- [Exercise goal]: Extract each line of the records below that contains the word "CHUNK".
-- Opening Marker --
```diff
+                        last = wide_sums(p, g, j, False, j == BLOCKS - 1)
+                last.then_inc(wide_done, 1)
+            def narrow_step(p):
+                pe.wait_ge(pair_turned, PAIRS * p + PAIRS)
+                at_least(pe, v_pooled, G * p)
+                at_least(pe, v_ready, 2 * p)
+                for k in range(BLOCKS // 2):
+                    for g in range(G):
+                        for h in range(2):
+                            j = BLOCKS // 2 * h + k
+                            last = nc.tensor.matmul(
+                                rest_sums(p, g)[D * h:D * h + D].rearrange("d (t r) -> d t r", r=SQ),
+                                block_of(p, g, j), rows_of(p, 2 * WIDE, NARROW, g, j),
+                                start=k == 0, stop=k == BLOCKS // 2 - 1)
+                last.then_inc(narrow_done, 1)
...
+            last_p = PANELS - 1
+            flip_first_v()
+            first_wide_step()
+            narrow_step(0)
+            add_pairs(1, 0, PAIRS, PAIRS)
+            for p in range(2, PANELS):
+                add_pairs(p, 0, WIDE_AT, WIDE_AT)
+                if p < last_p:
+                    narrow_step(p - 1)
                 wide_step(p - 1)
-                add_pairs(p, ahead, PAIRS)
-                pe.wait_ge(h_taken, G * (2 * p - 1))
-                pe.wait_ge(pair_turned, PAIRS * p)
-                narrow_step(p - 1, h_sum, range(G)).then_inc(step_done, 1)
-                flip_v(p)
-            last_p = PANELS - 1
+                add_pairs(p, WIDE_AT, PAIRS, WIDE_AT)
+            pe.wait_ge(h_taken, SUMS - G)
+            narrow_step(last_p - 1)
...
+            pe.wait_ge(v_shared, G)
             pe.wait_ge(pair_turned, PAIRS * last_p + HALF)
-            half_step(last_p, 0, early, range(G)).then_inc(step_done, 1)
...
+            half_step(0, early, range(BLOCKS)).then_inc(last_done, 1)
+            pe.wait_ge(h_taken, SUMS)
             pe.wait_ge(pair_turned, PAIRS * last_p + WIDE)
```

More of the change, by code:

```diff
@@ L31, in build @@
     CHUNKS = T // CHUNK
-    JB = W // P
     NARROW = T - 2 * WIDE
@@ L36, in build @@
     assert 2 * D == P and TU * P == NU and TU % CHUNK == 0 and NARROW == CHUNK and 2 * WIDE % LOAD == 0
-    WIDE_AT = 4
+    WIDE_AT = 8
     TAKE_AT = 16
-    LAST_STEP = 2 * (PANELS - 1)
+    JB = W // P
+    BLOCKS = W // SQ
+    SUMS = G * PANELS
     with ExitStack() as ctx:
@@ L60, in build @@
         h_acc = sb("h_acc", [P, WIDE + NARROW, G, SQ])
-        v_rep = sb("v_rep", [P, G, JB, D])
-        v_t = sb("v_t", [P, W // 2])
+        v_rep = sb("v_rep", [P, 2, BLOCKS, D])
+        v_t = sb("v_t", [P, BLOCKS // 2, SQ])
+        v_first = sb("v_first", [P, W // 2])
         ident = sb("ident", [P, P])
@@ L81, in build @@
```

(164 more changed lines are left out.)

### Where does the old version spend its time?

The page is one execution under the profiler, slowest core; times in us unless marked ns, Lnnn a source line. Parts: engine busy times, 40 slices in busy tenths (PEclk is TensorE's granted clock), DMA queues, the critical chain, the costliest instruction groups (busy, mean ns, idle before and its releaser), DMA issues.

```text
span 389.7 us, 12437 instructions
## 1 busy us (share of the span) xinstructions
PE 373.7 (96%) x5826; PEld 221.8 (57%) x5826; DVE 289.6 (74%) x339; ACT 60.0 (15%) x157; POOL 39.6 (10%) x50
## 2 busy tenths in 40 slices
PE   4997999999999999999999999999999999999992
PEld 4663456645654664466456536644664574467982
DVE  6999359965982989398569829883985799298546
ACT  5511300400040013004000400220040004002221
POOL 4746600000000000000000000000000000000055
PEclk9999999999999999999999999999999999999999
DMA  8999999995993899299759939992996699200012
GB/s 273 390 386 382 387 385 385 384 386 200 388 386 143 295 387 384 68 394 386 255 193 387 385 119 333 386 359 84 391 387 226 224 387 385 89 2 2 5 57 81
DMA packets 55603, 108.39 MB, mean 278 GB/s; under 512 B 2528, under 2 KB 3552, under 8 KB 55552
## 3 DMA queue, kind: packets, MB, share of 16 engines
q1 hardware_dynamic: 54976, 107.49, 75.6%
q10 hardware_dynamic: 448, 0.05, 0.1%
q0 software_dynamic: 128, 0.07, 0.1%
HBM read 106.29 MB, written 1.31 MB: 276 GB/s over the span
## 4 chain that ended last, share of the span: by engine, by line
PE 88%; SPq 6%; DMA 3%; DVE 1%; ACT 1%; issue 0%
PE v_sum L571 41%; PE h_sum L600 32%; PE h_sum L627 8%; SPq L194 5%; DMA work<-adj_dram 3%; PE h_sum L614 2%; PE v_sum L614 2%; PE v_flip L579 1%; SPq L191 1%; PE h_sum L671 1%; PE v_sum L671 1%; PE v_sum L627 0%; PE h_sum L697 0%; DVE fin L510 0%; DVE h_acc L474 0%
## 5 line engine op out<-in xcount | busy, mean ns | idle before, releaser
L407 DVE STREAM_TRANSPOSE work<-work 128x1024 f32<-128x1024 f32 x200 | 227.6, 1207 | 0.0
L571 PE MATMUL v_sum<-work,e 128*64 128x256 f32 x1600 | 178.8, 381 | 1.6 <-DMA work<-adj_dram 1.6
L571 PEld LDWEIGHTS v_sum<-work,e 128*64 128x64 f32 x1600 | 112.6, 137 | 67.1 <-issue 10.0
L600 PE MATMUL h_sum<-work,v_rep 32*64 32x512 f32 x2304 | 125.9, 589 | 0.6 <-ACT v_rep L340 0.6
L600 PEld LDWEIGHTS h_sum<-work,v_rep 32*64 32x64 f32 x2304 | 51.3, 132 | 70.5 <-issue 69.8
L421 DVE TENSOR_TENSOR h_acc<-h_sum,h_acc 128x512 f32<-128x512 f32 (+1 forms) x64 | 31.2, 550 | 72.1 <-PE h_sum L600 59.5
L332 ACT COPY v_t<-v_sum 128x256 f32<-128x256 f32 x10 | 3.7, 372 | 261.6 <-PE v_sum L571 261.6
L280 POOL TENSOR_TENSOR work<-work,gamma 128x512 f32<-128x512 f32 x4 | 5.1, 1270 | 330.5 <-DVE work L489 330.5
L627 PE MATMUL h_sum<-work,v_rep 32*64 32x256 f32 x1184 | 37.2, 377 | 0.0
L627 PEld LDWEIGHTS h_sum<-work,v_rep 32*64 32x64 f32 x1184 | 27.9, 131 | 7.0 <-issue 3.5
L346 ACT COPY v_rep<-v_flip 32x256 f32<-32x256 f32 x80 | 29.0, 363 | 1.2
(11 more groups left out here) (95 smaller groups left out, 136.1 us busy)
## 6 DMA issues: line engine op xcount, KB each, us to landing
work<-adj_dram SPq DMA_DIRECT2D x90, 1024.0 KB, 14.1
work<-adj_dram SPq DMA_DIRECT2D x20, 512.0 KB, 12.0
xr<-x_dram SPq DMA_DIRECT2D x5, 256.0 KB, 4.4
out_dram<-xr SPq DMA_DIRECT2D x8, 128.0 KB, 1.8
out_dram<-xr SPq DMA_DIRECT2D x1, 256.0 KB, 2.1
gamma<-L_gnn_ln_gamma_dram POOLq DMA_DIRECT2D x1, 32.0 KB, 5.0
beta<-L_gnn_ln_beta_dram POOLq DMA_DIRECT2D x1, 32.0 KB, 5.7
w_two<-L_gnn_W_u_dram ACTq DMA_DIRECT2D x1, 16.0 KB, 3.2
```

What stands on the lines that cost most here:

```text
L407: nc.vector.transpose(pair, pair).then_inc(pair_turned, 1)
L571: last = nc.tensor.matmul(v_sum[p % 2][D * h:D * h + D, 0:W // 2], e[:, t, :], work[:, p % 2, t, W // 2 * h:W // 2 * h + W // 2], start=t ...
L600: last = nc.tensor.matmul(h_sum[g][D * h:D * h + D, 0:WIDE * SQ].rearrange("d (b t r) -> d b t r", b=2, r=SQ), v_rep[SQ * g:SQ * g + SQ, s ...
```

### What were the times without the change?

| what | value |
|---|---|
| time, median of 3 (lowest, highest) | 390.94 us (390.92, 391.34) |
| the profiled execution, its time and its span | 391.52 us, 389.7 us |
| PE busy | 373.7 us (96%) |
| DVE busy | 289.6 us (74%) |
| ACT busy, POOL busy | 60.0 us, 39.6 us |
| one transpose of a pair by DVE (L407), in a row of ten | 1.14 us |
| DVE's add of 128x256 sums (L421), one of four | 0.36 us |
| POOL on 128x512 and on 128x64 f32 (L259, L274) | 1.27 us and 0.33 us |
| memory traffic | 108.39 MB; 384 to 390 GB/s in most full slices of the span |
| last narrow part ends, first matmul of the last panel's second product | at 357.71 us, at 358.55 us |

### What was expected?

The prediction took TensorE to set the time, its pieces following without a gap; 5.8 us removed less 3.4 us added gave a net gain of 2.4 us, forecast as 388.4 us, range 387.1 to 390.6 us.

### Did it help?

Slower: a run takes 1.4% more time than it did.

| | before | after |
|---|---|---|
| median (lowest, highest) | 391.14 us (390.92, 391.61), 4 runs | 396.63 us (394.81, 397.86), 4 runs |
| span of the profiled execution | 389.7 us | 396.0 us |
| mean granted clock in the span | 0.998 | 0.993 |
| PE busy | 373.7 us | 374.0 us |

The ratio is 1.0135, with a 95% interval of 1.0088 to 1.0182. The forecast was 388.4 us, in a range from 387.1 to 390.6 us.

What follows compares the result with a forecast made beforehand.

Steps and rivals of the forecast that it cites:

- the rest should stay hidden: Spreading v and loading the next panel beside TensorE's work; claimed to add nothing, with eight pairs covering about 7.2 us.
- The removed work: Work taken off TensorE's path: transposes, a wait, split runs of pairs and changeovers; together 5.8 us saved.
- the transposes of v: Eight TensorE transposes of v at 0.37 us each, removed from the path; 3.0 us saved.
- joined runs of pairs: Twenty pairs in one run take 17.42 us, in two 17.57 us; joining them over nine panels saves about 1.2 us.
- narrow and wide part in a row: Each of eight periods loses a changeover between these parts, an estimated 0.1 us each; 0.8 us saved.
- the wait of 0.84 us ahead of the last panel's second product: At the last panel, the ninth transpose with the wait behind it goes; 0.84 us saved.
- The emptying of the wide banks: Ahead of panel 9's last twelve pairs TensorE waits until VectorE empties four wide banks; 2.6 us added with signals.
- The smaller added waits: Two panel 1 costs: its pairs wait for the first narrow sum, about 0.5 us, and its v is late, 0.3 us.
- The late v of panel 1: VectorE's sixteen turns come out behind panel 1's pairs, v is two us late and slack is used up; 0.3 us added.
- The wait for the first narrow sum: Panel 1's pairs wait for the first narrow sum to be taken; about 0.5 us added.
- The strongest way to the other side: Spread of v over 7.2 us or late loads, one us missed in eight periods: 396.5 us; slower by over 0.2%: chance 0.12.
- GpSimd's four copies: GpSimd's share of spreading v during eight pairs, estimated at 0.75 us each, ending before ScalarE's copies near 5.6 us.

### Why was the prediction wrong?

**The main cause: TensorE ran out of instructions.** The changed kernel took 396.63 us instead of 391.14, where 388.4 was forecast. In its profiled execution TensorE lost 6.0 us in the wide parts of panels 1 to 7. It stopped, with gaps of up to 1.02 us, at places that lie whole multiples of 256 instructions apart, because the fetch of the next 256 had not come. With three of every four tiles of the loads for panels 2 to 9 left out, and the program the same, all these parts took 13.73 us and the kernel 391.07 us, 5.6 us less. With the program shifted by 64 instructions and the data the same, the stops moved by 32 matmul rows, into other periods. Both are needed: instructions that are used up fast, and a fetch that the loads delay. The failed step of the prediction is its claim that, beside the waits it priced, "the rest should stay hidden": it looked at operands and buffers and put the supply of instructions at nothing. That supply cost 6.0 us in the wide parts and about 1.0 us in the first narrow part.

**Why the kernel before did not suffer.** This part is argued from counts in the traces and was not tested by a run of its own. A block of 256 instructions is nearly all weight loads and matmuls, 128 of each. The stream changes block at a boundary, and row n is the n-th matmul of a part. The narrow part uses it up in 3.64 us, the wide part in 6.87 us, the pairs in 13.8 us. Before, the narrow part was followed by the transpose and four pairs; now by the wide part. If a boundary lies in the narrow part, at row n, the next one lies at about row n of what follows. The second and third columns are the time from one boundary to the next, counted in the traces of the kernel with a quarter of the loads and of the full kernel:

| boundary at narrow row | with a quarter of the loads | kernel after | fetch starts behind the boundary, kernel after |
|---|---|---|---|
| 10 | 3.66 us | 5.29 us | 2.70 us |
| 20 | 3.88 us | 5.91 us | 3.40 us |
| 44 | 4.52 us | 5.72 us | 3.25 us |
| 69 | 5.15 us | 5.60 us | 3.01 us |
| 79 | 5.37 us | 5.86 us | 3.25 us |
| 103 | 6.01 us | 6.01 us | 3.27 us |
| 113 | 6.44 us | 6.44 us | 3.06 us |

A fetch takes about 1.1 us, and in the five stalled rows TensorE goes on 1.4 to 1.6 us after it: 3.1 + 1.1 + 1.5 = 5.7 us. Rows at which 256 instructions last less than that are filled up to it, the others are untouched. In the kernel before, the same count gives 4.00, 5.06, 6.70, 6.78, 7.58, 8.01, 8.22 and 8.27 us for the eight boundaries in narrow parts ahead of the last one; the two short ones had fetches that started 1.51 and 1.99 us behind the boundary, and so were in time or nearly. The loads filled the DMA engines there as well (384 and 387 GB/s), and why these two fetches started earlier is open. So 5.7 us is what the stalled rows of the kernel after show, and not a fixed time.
-- Closing Marker --
- [Result of this exercise]:
     CHUNKS = T // CHUNK
     assert 2 * D == P and TU * P == NU and TU % CHUNK == 0 and NARROW == CHUNK and 2 * WIDE % LOAD == 0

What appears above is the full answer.